Your task is to reproduce exactly the lines that run from the beginning of the data through the line where "1.91 us (16) |" appears.

-- -- --

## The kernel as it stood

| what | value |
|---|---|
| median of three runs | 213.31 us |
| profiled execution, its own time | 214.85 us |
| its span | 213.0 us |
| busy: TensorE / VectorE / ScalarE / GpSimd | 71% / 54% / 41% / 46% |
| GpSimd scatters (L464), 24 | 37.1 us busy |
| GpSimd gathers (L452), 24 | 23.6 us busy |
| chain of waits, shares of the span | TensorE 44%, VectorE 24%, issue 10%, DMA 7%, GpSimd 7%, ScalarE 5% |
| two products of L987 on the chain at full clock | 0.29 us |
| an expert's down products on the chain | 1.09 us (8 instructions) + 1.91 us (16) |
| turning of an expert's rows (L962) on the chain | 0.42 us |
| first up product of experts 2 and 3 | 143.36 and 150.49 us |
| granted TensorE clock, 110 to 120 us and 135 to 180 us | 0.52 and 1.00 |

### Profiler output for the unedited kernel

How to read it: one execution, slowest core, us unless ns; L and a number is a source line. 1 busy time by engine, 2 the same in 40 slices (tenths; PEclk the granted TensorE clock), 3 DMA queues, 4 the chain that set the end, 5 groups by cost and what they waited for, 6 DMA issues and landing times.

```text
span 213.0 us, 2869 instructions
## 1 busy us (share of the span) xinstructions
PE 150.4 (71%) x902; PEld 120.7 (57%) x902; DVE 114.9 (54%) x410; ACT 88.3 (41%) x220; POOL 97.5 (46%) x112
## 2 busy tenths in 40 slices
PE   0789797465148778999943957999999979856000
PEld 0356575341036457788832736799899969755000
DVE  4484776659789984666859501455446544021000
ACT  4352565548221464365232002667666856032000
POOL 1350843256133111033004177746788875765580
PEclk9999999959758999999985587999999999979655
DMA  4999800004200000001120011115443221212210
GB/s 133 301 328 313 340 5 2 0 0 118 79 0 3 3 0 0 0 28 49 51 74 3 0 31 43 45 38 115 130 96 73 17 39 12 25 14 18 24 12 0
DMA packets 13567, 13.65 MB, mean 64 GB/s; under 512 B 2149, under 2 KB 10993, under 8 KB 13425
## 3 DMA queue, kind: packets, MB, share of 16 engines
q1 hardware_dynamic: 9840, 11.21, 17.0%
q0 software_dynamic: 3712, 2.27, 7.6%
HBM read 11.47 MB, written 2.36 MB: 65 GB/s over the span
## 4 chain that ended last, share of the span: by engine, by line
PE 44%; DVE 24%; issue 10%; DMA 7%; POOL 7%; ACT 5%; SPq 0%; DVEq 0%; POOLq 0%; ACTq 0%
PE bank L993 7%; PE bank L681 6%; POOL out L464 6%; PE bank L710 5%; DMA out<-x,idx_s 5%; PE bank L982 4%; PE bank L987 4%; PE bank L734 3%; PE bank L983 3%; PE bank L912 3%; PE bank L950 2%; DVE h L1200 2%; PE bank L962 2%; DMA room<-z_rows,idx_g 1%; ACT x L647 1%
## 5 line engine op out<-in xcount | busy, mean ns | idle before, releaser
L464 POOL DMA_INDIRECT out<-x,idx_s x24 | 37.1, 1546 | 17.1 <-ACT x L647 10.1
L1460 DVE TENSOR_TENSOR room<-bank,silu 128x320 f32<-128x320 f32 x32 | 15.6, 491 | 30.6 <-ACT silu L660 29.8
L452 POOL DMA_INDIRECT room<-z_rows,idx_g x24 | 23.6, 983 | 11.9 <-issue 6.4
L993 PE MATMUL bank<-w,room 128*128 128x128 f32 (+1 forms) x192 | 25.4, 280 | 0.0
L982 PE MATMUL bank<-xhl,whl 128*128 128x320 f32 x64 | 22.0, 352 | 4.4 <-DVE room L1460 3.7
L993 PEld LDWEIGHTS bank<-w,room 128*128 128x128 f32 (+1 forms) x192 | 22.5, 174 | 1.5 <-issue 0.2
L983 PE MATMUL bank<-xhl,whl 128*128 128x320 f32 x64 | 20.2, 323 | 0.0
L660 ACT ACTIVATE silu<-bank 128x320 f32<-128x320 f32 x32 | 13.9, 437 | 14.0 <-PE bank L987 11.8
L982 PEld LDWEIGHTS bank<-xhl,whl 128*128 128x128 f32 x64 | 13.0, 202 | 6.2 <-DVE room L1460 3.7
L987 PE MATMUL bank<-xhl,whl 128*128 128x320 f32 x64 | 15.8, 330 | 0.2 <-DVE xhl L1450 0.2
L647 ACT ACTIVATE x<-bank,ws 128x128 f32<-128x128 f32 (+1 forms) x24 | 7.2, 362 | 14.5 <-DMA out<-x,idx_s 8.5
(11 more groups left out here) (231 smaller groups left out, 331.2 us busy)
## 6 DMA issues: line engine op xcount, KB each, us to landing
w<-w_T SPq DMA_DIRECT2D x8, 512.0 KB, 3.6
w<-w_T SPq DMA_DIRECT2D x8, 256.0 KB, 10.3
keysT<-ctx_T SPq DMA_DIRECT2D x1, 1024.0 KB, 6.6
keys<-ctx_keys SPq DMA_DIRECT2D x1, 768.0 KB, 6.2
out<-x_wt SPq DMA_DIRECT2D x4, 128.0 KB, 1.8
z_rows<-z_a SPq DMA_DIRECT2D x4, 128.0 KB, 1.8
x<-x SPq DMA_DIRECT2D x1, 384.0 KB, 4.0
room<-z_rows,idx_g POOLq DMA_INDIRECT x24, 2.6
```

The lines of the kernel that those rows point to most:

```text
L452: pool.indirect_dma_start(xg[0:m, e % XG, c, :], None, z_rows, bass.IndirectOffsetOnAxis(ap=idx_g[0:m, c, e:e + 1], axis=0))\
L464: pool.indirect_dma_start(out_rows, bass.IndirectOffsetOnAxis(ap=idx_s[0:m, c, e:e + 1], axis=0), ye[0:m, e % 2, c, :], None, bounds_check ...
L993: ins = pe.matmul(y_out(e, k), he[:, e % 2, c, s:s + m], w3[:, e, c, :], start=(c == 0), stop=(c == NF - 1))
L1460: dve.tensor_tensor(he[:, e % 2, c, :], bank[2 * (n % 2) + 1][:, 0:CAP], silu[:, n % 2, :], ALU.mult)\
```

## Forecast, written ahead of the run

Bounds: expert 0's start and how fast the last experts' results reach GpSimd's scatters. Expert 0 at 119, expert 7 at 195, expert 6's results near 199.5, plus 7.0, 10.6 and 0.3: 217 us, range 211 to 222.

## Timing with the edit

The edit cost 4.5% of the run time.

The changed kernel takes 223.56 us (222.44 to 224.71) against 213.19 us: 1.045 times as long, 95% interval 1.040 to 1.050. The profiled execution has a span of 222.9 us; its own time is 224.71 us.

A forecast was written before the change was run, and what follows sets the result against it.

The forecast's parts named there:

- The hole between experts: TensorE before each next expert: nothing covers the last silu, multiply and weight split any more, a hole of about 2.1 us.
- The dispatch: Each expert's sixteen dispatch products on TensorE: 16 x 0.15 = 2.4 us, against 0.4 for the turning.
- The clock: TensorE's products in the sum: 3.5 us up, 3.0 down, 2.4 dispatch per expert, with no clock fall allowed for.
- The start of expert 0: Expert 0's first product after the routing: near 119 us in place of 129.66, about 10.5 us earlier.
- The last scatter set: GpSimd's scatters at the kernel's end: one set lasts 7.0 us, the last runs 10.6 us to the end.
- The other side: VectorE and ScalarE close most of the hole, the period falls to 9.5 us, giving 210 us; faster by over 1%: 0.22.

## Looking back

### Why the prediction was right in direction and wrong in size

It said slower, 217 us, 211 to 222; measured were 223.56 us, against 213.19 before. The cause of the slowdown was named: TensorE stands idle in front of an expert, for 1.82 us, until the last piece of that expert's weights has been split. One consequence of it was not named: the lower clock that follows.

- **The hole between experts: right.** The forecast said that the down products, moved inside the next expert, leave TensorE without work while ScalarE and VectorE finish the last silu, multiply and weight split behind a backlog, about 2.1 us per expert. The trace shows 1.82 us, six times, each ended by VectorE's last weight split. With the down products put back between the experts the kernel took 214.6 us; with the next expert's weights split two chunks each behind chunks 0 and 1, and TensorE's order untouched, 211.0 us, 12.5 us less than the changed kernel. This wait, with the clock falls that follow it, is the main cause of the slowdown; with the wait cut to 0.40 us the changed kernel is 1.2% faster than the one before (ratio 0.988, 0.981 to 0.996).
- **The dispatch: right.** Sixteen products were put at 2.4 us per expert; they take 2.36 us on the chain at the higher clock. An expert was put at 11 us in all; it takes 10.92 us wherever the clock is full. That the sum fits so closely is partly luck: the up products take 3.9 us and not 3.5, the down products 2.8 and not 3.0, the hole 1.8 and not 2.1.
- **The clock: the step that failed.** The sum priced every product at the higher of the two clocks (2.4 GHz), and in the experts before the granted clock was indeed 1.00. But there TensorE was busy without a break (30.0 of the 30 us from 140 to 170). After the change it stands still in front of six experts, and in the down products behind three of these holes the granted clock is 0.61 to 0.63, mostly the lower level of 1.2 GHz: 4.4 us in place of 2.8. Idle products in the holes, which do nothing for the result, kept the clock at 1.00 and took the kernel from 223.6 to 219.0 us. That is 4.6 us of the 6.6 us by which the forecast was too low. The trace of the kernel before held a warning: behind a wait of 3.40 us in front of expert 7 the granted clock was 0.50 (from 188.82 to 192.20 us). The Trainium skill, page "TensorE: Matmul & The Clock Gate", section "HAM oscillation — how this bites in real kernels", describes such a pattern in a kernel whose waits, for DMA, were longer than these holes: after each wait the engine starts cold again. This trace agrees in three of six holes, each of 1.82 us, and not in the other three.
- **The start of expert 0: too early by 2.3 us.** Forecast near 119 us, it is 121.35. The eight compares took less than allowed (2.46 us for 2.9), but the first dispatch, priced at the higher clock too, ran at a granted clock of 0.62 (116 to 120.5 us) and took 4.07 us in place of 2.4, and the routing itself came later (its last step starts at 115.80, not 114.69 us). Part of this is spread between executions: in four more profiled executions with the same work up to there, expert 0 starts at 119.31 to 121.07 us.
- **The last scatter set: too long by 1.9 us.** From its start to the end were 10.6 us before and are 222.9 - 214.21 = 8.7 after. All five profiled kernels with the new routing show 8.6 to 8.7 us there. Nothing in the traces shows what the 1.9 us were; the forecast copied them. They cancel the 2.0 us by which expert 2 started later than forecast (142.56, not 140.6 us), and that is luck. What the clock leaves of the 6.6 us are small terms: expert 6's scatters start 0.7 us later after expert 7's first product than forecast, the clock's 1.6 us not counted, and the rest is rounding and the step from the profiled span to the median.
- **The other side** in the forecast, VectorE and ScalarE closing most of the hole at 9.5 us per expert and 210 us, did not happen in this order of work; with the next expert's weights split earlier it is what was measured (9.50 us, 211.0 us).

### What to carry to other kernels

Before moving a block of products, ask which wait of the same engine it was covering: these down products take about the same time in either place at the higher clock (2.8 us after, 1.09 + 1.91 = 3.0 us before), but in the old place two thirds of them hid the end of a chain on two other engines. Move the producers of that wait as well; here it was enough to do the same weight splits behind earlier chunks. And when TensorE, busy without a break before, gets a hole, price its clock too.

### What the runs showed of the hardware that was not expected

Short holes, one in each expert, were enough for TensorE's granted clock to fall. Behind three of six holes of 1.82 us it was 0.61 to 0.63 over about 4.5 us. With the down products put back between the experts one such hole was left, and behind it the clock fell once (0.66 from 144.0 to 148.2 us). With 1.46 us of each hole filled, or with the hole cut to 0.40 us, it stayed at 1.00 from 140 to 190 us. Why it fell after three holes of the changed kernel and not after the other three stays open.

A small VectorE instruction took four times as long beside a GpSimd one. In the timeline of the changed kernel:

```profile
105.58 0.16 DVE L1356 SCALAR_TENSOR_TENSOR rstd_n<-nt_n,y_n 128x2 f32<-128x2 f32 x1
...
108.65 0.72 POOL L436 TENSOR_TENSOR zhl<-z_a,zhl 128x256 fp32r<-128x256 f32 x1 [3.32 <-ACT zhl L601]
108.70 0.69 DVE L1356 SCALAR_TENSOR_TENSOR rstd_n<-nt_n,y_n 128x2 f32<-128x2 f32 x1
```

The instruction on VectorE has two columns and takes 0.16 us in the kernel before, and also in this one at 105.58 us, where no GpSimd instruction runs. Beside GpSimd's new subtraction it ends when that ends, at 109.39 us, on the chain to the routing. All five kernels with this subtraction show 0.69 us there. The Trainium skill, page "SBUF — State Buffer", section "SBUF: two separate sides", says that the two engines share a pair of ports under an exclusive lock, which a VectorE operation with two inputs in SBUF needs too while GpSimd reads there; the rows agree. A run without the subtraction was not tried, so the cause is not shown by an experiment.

-- -- --

Completed task —
## The kernel as it stood

| what | value |
|---|---|
| median of three runs | 213.31 us |
| profiled execution, its own time | 214.85 us |
| its span | 213.0 us |
| busy: TensorE / VectorE / ScalarE / GpSimd | 71% / 54% / 41% / 46% |
| GpSimd scatters (L464), 24 | 37.1 us busy |
| GpSimd gathers (L452), 24 | 23.6 us busy |
| chain of waits, shares of the span | TensorE 44%, VectorE 24%, issue 10%, DMA 7%, GpSimd 7%, ScalarE 5% |
| two products of L987 on the chain at full clock | 0.29 us |
| an expert's down products on the chain | 1.09 us (8 instructions) + 1.91 us (16) |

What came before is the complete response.